Processing static datasets is easier than dynamic ones that may change in time. Hopefully, cloud services offer various more and less manual features to scale the data processing logic. We'll see some of them in this blog post.
New ebook 🔥
Learn 84 ways to solve common data engineering problems with cloud services.
The most primitive one from the list requires the biggest implementation effort. It relies on the flexibility of the cloud, where you can use various resources. Put another way, a job running on a 10-nodes cluster can freely use twice as many resources one day later.
The following steps summarize the solution:
- Analyze the dataset to process - it can be a volume analysis and more detailed analysis if you have some metadata available.

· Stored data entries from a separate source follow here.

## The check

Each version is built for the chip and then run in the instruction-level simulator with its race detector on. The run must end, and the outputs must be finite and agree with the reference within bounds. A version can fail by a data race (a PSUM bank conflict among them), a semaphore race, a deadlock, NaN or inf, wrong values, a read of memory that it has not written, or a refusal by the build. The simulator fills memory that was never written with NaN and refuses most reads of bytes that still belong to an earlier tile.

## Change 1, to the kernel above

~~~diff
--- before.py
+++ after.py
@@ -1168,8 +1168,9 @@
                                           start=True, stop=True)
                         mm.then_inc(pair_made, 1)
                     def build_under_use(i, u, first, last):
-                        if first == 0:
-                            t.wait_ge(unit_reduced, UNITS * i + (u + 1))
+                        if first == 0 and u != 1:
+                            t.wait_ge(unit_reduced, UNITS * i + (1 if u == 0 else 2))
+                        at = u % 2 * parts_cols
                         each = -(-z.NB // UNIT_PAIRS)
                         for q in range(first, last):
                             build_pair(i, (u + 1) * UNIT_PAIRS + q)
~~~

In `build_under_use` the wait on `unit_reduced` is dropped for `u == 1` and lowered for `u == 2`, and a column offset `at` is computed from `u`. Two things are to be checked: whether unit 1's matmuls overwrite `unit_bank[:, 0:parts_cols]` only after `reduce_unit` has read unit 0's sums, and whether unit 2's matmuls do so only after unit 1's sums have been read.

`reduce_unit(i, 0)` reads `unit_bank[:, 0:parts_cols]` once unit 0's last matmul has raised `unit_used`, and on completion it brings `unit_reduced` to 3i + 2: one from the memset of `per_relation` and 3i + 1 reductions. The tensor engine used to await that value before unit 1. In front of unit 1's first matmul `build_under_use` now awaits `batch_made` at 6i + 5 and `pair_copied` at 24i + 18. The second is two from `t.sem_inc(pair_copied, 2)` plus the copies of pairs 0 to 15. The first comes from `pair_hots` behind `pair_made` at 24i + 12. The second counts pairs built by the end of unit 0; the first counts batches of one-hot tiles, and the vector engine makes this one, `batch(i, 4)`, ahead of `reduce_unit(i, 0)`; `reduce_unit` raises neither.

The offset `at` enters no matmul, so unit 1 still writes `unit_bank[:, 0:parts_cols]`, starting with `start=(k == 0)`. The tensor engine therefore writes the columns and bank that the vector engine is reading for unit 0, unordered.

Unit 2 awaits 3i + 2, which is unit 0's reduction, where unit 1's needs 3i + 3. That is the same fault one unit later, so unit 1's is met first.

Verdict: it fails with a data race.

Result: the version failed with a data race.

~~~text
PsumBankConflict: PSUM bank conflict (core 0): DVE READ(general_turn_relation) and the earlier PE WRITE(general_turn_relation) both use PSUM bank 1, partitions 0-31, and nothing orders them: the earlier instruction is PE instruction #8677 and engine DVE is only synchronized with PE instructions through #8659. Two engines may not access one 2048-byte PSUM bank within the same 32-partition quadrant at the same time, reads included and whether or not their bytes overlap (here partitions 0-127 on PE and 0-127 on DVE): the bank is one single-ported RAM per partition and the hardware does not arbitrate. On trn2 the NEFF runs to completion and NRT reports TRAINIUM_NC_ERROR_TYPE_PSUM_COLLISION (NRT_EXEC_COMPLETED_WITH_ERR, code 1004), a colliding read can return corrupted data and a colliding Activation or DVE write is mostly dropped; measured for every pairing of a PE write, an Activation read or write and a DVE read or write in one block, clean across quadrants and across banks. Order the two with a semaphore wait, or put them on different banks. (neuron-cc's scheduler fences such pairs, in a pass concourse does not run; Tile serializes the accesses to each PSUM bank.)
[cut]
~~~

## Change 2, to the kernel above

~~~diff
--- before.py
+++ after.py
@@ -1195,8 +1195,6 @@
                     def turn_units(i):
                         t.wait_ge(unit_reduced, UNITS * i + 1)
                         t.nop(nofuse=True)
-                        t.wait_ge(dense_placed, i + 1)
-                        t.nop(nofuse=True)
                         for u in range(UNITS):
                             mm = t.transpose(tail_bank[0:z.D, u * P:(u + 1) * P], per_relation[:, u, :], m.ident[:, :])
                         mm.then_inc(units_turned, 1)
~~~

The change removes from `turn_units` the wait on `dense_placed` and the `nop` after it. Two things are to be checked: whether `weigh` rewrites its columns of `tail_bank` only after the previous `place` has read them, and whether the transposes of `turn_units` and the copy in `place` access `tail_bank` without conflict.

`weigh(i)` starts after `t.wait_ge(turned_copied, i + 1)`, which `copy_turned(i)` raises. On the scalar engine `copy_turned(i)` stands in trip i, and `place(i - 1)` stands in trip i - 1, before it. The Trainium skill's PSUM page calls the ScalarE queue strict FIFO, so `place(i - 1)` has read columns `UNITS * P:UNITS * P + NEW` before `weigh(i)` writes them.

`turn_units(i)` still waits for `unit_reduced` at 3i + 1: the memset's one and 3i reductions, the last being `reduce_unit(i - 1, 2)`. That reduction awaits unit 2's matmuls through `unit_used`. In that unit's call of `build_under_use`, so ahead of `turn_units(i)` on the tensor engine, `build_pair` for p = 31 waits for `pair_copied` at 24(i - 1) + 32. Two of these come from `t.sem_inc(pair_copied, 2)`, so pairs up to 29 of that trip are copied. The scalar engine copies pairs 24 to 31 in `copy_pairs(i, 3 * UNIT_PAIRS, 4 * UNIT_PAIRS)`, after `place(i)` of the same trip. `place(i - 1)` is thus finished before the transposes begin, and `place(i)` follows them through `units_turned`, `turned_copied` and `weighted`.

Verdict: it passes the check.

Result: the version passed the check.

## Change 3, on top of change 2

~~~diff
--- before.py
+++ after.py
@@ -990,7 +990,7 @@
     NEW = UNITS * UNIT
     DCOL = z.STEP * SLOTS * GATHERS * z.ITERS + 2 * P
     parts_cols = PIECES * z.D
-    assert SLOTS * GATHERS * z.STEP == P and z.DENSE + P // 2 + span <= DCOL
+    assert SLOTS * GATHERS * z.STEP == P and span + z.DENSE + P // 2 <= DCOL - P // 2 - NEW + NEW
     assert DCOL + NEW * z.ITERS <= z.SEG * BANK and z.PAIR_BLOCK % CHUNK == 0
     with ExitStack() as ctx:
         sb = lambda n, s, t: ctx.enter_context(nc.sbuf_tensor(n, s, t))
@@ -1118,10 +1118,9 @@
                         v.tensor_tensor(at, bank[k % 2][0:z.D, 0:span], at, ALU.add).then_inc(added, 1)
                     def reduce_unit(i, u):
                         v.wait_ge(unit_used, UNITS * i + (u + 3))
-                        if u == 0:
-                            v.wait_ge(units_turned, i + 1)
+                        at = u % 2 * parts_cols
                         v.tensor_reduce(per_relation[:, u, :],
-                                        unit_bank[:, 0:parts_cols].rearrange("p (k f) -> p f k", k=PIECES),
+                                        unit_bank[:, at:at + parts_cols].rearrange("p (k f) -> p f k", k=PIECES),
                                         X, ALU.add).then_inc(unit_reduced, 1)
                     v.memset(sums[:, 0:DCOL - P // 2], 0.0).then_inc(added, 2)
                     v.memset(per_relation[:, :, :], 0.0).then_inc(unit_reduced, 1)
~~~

- Generate the cluster specification - use the analysis results from the previous step as the requirement for the cluster configuration. For example, if you assume that processing 1GB will "cost" you 2 cores and you have 20GB to process, then you will need 40 cores in the cluster.
- Create the cluster with the specification - thanks to cloud elasticity, you should be able to request as many nodes as possible regarding the service quotas.
- Submit the job
- Terminate the cluster once the job completes.
If you like to have control and avoid runtime scaling activity, it can be the first option to consider. But if you prefer some more automated solution, you can go to the next step!
This second, more automated, strategy relies on the metrics emitted to the cloud monitoring system. If you look at it, you will certainly have a feeling of defining an alerting strategy because you'll need to specify a rule composed of:
- metric to monitor
- threshold to observe
- observation period
- cooldown period
For example the following specification...:
- metric to monitor - average CPU usage of the cluster
- threshold to observe - > 80%
- observation period - 5 minutes
- cooldown period - 10 minutes
- action - add 3 nodes
...would translate to: Add 3 nodes if the average CPU usage is higher than 80% for 5 minutes and the previous scaling action terminated at least 10 minutes ago.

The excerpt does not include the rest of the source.